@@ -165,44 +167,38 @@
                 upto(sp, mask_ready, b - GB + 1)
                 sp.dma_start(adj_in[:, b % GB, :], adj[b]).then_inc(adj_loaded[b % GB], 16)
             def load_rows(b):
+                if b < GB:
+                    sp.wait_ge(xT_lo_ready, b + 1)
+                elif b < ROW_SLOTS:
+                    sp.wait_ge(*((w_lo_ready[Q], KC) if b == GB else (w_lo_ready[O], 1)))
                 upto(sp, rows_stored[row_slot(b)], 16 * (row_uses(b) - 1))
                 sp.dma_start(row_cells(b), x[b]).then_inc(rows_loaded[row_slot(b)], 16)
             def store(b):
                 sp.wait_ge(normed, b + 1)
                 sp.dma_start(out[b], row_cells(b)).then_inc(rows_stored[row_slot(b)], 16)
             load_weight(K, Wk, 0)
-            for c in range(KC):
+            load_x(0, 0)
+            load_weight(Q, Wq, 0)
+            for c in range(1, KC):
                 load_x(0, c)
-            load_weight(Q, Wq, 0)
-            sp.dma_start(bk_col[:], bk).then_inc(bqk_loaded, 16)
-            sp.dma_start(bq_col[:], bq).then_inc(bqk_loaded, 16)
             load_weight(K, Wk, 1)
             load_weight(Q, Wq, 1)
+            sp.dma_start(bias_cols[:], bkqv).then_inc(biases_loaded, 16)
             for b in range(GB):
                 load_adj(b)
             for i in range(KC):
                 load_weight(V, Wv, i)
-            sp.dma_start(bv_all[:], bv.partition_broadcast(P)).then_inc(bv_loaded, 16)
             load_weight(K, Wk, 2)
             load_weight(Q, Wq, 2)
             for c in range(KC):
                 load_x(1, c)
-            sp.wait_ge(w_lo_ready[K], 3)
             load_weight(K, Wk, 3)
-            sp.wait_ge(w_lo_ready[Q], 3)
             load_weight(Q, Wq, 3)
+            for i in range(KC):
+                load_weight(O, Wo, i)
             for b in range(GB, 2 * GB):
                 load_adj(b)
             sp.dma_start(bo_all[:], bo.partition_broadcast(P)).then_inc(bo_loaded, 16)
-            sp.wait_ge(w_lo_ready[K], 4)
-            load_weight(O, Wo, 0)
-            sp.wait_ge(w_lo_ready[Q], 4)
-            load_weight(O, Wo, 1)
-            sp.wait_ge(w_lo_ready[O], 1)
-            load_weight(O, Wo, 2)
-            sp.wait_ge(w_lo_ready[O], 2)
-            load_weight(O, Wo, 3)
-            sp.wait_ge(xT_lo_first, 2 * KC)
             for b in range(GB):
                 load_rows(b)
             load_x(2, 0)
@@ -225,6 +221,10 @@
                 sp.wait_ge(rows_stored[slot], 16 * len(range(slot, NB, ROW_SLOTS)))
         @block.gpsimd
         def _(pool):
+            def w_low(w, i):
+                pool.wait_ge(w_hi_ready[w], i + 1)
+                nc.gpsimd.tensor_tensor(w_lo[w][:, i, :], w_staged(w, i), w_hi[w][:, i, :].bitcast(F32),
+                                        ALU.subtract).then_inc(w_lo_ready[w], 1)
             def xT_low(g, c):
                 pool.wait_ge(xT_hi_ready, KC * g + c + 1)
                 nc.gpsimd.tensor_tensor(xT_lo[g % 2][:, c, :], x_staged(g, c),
======
# [Prompt]
Return only the number of lines in the entries above that contain the word "pool".

# [Response for this exercise]
3